In This Issue: Dimensions of Diversity

In the “diversity studies” curricula used in various levels of professional training in some Western countries, distinctions are made between an individual’s primary, or innate, characteristics such as age, gender, and ethnic or racial identity; and secondary, or changeable, characteristics, such as marital status, geographic location, occupation, and education. Religion, or religious belief, is assigned to the secondary category. A “diversity wheel” is sometimes used to illustrate the layering of these primary and secondary identities (sometimes with “personality” at the center, seemingly an American touch). A consistently patterned alignment of particular layers of identity is associated with greater conformism and reinforcing social cleavages, while more variegated patterns signify greater individual choice and social diversity.

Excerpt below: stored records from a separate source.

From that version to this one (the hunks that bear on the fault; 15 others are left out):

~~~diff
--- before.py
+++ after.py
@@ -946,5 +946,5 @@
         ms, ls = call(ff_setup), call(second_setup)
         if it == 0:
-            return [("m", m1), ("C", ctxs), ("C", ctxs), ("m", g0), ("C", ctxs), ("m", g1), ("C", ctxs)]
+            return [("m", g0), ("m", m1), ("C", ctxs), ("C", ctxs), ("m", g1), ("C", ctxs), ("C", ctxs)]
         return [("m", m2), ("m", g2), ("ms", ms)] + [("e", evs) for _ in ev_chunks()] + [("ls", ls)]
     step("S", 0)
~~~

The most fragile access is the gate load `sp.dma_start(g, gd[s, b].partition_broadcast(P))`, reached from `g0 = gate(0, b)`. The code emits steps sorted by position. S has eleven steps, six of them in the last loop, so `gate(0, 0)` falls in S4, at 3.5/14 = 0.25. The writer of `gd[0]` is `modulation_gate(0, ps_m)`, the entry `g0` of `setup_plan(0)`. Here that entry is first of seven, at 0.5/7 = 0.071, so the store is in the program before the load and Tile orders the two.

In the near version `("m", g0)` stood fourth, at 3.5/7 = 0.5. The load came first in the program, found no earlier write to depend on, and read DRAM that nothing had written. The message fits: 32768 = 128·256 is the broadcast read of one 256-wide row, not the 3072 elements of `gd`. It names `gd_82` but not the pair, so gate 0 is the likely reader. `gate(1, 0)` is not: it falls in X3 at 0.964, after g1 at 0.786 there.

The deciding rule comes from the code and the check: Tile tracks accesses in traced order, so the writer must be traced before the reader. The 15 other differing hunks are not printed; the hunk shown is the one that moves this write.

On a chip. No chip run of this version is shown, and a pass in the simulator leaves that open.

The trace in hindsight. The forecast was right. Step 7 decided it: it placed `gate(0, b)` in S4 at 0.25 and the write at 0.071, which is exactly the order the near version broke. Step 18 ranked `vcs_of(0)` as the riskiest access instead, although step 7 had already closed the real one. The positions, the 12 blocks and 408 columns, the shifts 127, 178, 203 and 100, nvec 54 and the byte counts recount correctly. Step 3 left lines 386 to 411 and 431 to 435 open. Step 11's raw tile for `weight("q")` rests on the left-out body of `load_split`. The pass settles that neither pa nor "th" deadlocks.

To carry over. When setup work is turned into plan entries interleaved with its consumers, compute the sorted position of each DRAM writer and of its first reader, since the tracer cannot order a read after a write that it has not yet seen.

The articles in this issue of the Russian Social Science Review explore some of the dimensions of diversity in the Russian Federation. Ethnic Russians make up approximately 80 percent of the country’s population, while various Turkic ethnicities (the largest group being Tatars) constitute a sizeable minority approaching 10 percent. In geopolitical terms, the territorial organization of the federation includes 83 federal subjects (85 if we count Crimea and Sevastopol), of which 22 republics and numerous subsidiary units have titular ethnic identifiers—among them, Chechnya and Tatarstan, Muslim-majority republics in the North Caucasus and Volga regions, respectively. In recent years, Moscow has been moving to reinforce central control and linguistic Russification even as it seeks to promote the opposite tendencies in the West.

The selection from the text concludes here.